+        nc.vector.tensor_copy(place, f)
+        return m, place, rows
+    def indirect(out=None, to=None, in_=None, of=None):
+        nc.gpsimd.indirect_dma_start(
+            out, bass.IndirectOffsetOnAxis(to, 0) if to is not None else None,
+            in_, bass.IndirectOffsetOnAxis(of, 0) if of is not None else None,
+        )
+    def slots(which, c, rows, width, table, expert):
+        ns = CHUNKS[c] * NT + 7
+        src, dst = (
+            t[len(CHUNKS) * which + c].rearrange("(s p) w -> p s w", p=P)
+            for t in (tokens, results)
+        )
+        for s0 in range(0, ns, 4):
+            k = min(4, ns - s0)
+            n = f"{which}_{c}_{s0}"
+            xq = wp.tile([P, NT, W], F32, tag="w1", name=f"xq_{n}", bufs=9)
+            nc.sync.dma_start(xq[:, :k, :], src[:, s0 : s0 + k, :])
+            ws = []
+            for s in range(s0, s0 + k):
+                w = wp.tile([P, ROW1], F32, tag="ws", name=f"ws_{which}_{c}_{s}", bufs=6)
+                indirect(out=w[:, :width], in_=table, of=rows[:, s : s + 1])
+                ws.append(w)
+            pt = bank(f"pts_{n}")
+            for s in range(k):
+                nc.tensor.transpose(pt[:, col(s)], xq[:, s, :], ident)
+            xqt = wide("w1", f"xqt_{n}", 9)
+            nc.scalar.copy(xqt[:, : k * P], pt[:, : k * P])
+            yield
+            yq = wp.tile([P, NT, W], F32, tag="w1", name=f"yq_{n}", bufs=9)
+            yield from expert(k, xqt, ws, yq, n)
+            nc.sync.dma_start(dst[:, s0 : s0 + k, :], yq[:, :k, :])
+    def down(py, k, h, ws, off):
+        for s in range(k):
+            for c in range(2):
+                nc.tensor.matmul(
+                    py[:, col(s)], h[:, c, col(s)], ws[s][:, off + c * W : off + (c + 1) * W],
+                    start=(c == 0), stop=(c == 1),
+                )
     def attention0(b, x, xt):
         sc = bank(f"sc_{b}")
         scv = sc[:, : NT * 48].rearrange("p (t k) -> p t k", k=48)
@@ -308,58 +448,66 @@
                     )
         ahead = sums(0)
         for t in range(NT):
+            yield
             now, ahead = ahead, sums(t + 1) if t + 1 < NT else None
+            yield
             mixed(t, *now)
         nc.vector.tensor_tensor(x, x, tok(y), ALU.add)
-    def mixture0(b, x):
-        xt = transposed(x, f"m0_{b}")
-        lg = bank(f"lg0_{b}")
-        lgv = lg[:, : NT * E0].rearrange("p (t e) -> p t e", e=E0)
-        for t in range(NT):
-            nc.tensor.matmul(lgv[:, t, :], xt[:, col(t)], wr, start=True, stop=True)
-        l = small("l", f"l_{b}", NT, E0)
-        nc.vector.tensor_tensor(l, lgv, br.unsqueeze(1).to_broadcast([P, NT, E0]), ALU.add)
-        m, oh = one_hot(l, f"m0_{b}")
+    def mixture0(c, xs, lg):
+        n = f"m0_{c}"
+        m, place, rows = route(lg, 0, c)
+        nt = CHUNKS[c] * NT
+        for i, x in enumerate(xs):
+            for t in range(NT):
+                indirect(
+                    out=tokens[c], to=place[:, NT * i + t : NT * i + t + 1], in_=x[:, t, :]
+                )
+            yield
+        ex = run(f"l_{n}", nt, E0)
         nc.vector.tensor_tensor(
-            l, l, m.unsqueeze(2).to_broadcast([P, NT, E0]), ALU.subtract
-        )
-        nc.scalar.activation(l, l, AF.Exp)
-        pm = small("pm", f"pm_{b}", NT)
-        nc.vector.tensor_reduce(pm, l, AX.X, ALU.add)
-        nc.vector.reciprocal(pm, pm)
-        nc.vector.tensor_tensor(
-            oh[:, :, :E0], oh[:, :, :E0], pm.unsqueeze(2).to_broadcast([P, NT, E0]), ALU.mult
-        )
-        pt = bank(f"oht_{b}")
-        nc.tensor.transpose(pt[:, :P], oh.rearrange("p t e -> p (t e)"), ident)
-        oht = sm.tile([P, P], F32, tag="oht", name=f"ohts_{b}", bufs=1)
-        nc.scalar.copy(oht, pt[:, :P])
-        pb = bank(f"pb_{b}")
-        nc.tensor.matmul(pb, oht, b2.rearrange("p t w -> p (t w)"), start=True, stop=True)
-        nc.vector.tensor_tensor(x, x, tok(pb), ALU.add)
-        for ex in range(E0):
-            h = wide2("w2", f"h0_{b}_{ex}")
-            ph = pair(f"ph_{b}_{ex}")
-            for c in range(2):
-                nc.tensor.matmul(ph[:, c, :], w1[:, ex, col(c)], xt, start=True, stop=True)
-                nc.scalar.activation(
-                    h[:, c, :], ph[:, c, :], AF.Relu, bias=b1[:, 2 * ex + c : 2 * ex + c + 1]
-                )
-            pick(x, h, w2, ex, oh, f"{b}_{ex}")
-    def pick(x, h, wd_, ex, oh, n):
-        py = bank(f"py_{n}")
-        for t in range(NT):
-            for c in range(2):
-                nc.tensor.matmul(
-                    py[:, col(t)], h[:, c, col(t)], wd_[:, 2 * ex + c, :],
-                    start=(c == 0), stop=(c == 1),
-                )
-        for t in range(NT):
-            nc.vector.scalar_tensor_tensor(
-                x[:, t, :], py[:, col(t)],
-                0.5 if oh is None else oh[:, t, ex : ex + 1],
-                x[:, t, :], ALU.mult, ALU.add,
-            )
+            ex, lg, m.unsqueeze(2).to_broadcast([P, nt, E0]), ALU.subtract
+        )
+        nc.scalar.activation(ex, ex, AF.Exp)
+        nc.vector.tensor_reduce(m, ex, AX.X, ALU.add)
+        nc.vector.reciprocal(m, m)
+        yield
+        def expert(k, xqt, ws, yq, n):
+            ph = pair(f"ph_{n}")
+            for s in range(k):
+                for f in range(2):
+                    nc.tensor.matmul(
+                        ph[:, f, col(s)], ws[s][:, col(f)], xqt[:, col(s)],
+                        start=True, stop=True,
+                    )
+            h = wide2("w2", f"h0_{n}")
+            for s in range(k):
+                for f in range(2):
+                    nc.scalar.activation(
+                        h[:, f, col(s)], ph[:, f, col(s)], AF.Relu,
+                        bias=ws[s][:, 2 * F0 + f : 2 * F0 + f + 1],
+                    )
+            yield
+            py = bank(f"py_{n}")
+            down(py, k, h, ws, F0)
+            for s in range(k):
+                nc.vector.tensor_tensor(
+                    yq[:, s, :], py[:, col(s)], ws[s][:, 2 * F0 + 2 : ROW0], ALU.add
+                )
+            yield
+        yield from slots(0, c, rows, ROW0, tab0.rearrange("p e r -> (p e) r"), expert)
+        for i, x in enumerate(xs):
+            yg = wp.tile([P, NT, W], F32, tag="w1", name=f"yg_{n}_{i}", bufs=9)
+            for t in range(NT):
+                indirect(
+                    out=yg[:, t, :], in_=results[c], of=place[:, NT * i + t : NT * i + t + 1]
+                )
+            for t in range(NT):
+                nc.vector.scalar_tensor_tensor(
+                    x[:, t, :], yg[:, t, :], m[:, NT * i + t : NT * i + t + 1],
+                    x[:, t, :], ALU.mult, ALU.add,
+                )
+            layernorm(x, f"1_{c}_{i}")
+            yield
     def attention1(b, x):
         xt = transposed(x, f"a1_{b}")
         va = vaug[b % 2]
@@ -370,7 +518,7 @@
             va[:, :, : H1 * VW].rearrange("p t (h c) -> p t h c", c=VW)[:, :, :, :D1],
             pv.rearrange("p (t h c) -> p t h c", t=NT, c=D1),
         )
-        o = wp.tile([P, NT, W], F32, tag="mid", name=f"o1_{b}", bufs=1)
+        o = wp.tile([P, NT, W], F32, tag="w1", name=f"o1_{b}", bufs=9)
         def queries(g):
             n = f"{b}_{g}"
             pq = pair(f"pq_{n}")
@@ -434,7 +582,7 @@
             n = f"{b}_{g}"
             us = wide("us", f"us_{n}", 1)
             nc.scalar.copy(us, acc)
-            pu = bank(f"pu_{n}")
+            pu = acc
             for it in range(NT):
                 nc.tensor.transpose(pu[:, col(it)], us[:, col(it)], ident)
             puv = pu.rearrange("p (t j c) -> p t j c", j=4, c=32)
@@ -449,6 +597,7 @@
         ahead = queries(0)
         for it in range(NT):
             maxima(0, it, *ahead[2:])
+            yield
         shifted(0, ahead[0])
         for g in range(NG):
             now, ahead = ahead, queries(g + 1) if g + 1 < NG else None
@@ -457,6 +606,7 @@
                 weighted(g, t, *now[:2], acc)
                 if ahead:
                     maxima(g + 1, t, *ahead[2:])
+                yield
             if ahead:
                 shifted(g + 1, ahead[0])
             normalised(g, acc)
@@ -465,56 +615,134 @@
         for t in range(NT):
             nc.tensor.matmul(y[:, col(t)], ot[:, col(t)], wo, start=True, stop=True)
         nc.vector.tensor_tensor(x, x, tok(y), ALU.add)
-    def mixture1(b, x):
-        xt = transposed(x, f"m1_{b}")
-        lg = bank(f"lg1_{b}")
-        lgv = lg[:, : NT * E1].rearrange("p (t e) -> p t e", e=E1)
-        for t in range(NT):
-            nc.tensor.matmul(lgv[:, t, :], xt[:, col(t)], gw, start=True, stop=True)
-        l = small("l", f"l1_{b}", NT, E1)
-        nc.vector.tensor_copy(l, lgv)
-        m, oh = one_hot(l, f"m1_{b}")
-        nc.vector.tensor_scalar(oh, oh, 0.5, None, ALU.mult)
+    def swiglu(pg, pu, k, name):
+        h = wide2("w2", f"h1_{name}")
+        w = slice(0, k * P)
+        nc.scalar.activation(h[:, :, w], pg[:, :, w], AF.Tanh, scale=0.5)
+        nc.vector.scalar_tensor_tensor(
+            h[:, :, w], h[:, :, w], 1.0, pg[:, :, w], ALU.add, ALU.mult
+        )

» Instructions for the task
Counting only lines that hold the word "small", state how many there are in the data. Write the number alone.

» Task response
3